“PepsiCo Explores Acquisition Opportunities Amid Shifting Consumer Preferences Towards Healthier Options”

Snack and beverage powerhouse PepsiCo has contemplated acquiring another major company, but has yet to identify one that would provide the long-term growth necessary to warrant such an investment. “We have explored every large company available,” stated Indra Nooyi, chairwoman and CEO of PepsiCo, during her speech at the Beverage Forum in Chicago. She emphasized that any potential deal must generate more value for PepsiCo than what the acquired company could produce on its own. “Currently, among all the companies we’ve reviewed, there are few promising opportunities,” she added. “Not many possess portfolios that surpass our own. We must be very selective about what we pursue, and more importantly, ensure we can effectively integrate any acquisition to achieve sustainable growth.”

While Nooyi has not ruled out a significant acquisition if the right opportunity arises, PepsiCo is likely to concentrate on smaller purchases for the time being. This strategy appears to align with that of its main competitor, Coca-Cola. Sandy Douglas, president of Coca-Cola North America, noted at the conference that the beverage company would seek financially attractive businesses that could help drive growth. “If I were to gaze into a crystal ball, I would predict that we will continue to pursue geographically relevant bolt-on acquisitions,” Douglas stated.

PepsiCo, which last made a major acquisition with its $13.4 billion purchase of Quaker Oats in 2000, faces similar challenges as other companies in the food and beverage sector, particularly the consumer shift towards healthier options and away from products high in trans fats, sugar, and artificial ingredients.

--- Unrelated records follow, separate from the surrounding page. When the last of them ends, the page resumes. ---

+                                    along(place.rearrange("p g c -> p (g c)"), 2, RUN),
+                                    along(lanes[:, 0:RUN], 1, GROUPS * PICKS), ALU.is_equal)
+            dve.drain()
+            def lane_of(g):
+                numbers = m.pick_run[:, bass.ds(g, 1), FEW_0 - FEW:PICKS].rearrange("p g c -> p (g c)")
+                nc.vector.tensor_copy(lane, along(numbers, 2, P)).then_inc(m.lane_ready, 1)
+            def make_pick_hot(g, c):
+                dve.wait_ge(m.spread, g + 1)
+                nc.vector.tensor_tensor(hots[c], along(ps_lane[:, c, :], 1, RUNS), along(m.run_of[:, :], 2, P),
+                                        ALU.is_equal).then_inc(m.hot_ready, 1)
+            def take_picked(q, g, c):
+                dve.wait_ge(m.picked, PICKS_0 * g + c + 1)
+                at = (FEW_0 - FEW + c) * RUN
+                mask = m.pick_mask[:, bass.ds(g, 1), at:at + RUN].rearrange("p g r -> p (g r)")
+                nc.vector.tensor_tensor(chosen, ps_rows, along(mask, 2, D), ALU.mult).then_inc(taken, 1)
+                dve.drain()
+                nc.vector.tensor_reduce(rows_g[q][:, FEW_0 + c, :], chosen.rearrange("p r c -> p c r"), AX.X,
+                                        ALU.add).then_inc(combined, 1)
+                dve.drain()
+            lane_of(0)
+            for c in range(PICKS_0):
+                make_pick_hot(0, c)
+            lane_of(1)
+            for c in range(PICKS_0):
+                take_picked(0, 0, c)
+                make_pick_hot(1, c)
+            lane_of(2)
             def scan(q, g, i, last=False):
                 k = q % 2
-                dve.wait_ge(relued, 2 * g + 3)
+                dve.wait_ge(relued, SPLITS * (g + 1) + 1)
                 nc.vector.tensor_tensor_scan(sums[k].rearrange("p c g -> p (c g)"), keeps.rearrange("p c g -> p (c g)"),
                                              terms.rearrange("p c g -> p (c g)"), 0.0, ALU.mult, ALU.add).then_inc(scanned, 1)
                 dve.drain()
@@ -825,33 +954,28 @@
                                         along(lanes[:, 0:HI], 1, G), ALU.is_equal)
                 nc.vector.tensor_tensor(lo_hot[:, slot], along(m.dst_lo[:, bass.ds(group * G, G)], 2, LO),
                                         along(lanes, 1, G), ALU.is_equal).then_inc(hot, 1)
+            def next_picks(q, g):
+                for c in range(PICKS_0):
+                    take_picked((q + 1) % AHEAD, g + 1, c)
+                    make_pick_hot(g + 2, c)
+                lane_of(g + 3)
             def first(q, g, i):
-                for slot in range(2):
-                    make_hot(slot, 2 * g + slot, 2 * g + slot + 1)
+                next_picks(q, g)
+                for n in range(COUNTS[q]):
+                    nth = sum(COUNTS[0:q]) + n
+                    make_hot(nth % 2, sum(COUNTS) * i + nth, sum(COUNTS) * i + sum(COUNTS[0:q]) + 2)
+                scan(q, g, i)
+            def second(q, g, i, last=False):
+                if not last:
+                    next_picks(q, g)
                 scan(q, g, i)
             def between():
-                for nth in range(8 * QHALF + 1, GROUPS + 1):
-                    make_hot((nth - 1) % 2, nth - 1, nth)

Nooyi’s remarks come amid considerable pressure on food and beverage giants to increase sales and compete with agile new entrants capturing market share. Mergers are one potential strategy being discussed; however, some industry analysts share Nooyi’s perspective that consolidation alone is unlikely to drive long-term growth or effectively address evolving consumer preferences. Recently, Kraft Heinz attempted to acquire Unilever for $143 billion, but the deal fell through due to pricing disagreements.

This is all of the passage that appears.